> Task to carry out:
Quote exactly and only this range of lines in the data below: the line that holds "1. The hunks, in order." to the line that holds "4. Banks of", both included.

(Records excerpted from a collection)
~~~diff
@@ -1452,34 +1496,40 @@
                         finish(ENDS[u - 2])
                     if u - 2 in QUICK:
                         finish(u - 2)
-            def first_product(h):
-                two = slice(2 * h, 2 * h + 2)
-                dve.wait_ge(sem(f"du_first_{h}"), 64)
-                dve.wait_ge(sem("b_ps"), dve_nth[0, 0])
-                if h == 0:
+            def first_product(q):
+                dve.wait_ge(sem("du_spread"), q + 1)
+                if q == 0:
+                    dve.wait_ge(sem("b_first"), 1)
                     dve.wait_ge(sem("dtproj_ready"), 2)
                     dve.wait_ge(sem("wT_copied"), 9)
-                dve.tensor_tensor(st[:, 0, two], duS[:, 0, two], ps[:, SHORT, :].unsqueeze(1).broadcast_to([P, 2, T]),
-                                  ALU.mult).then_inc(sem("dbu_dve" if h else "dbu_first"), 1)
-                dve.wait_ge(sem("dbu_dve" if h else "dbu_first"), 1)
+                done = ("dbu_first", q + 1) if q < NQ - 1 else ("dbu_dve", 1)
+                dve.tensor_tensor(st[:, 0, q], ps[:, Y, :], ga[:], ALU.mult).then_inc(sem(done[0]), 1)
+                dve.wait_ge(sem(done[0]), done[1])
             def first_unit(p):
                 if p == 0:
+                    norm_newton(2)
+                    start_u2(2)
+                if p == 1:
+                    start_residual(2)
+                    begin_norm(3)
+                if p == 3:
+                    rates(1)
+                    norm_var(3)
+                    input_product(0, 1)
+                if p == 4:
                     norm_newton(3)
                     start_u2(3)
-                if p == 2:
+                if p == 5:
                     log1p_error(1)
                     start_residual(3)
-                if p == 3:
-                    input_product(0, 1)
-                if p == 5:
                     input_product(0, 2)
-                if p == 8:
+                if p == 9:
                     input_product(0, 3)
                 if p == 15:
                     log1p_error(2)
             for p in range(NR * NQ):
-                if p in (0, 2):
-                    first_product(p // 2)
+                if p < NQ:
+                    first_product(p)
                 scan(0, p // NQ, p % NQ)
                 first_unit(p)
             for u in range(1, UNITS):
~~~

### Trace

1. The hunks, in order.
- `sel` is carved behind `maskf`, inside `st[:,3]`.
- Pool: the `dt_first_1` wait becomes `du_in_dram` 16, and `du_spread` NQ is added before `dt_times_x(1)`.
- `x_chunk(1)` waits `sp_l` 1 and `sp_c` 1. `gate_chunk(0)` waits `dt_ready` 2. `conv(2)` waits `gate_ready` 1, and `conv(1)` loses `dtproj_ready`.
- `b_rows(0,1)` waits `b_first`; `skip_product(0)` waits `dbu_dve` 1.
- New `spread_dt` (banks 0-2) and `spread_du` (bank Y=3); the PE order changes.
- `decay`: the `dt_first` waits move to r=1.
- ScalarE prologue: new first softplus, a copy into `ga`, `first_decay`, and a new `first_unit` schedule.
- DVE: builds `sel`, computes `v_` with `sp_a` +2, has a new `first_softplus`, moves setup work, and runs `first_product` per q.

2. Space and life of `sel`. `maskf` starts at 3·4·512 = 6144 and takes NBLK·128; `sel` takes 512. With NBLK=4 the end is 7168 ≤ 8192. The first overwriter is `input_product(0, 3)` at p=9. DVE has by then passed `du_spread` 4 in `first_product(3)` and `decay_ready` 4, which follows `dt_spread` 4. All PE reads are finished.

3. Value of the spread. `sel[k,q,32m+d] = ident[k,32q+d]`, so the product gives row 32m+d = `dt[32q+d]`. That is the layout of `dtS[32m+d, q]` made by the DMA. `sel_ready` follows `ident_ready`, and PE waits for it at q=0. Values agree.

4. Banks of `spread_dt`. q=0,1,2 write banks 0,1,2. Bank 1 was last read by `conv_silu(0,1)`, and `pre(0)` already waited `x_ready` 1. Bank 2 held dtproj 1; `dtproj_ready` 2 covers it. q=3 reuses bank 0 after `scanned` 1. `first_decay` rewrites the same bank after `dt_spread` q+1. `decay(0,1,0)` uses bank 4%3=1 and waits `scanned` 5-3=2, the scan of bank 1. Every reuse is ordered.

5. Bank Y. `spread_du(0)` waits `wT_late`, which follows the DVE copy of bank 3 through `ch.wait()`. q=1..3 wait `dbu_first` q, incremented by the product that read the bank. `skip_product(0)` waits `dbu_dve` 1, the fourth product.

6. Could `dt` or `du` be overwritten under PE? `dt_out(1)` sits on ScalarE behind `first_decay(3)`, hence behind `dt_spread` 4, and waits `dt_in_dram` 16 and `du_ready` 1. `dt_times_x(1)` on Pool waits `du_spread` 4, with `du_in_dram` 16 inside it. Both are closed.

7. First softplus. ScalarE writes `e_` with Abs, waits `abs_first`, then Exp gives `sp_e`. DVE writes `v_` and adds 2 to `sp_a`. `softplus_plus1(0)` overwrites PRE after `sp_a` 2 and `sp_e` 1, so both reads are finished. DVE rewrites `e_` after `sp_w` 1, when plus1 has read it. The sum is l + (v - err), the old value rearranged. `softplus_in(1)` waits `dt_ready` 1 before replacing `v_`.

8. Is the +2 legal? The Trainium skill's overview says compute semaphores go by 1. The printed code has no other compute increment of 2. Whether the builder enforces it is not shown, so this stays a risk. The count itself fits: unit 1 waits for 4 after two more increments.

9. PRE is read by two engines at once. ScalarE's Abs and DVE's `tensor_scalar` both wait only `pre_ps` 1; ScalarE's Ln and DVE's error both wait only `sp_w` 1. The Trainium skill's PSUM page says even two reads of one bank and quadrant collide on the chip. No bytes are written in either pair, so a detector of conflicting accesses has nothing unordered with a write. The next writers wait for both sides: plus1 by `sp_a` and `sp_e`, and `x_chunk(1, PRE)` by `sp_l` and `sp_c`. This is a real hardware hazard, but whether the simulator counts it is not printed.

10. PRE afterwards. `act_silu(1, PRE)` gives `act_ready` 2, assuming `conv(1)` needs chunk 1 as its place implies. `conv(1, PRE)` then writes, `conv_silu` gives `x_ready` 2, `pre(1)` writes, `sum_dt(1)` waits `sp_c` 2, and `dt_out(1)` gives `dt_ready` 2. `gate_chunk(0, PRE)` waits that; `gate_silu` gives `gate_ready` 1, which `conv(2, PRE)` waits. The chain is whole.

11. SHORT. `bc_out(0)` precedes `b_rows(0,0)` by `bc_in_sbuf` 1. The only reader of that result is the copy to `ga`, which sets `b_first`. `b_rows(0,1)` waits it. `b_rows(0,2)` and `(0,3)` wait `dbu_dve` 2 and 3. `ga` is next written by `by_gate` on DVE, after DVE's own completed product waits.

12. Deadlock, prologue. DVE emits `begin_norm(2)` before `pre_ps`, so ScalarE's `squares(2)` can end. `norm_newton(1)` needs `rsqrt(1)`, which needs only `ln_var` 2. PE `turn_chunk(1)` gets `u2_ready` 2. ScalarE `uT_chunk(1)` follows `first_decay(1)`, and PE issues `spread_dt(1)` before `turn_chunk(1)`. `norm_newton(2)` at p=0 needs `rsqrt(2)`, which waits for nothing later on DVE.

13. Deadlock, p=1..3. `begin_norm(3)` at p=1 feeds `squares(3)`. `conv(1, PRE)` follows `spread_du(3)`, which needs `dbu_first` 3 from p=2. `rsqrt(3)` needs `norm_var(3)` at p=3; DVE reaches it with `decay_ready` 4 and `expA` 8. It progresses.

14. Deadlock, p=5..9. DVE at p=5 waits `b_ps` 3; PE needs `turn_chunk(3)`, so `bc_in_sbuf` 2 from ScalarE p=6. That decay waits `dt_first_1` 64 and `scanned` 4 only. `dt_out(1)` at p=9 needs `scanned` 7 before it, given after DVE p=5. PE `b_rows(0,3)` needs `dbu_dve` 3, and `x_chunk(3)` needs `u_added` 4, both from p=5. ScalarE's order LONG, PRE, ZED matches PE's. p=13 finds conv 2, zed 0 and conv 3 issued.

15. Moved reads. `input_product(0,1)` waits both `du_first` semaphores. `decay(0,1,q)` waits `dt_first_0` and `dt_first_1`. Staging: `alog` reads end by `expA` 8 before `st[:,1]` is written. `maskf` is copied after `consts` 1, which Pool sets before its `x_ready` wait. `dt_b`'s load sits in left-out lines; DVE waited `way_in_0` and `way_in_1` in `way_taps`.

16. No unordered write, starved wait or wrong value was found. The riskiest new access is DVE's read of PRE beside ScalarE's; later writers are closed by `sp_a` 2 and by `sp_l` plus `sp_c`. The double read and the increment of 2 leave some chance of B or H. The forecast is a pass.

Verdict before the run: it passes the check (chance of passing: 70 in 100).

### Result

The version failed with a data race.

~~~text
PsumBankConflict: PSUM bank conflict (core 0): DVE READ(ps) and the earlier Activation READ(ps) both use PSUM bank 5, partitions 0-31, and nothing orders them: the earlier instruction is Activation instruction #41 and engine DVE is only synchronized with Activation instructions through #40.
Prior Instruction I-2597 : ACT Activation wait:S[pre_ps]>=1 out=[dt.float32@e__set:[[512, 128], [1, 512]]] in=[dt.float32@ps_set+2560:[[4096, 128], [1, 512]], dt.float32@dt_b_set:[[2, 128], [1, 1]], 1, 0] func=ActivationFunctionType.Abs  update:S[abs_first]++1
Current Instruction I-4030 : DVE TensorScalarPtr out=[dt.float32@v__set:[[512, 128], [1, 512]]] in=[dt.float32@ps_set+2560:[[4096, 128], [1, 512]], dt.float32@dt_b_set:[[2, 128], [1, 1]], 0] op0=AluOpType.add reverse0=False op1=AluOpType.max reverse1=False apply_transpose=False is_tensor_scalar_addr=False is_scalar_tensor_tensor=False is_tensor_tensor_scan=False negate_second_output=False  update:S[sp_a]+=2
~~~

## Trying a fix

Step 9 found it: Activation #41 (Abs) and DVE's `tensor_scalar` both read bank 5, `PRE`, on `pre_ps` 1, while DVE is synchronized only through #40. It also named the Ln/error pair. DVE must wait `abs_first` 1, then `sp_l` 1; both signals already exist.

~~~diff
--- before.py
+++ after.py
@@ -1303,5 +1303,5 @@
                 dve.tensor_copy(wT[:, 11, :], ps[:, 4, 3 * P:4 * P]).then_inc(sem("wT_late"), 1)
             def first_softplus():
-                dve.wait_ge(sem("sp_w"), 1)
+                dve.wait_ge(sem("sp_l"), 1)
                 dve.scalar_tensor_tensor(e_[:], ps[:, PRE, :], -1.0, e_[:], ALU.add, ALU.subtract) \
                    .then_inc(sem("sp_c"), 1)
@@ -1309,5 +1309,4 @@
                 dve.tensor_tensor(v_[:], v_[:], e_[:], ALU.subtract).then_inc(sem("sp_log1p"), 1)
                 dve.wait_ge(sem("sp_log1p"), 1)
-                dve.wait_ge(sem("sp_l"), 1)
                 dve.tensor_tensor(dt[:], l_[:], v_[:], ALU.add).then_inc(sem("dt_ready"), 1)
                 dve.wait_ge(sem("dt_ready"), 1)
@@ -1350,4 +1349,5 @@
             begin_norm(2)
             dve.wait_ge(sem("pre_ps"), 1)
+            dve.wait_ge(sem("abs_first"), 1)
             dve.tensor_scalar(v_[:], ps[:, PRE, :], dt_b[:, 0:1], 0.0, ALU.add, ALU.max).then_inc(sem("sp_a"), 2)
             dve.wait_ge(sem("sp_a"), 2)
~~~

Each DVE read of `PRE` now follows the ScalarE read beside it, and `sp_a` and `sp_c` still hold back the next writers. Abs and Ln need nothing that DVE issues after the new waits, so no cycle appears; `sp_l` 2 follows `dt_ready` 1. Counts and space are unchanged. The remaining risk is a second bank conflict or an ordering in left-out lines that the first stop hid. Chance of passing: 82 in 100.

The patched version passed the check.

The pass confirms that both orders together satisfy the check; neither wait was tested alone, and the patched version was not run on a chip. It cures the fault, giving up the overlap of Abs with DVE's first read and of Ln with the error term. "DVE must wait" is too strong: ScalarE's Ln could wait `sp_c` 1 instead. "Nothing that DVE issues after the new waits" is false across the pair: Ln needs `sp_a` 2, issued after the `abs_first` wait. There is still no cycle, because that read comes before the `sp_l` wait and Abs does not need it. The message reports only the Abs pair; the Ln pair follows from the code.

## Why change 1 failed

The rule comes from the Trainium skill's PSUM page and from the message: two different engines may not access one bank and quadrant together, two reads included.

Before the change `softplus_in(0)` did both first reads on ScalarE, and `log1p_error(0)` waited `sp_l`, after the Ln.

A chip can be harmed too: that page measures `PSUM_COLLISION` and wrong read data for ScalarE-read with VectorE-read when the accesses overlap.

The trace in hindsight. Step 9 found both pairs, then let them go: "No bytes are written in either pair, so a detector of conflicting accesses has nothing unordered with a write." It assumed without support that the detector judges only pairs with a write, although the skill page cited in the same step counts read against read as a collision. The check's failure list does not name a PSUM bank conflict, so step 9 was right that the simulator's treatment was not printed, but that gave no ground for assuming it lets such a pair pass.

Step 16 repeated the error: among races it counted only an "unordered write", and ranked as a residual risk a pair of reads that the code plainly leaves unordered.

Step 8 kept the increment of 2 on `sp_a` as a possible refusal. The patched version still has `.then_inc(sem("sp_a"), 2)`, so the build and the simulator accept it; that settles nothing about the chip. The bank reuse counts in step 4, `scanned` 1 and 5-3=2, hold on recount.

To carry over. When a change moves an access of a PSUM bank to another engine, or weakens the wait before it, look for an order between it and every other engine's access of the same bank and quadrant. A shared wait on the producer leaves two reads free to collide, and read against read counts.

> Output:
1. The hunks, in order.
- `sel` is carved behind `maskf`, inside `st[:,3]`.
- Pool: the `dt_first_1` wait becomes `du_in_dram` 16, and `du_spread` NQ is added before `dt_times_x(1)`.
- `x_chunk(1)` waits `sp_l` 1 and `sp_c` 1. `gate_chunk(0)` waits `dt_ready` 2. `conv(2)` waits `gate_ready` 1, and `conv(1)` loses `dtproj_ready`.
- `b_rows(0,1)` waits `b_first`; `skip_product(0)` waits `dbu_dve` 1.
- New `spread_dt` (banks 0-2) and `spread_du` (bank Y=3); the PE order changes.
- `decay`: the `dt_first` waits move to r=1.
- ScalarE prologue: new first softplus, a copy into `ga`, `first_decay`, and a new `first_unit` schedule.
- DVE: builds `sel`, computes `v_` with `sp_a` +2, has a new `first_softplus`, moves setup work, and runs `first_product` per q.

2. Space and life of `sel`. `maskf` starts at 3·4·512 = 6144 and takes NBLK·128; `sel` takes 512. With NBLK=4 the end is 7168 ≤ 8192. The first overwriter is `input_product(0, 3)` at p=9. DVE has by then passed `du_spread` 4 in `first_product(3)` and `decay_ready` 4, which follows `dt_spread` 4. All PE reads are finished.

3. Value of the spread. `sel[k,q,32m+d] = ident[k,32q+d]`, so the product gives row 32m+d = `dt[32q+d]`. That is the layout of `dtS[32m+d, q]` made by the DMA. `sel_ready` follows `ident_ready`, and PE waits for it at q=0. Values agree.

4. Banks of `spread_dt`. q=0,1,2 write banks 0,1,2. Bank 1 was last read by `conv_silu(0,1)`, and `pre(0)` already waited `x_ready` 1. Bank 2 held dtproj 1; `dtproj_ready` 2 covers it. q=3 reuses bank 0 after `scanned` 1. `first_decay` rewrites the same bank after `dt_spread` q+1. `decay(0,1,0)` uses bank 4%3=1 and waits `scanned` 5-3=2, the scan of bank 1. Every reuse is ordered.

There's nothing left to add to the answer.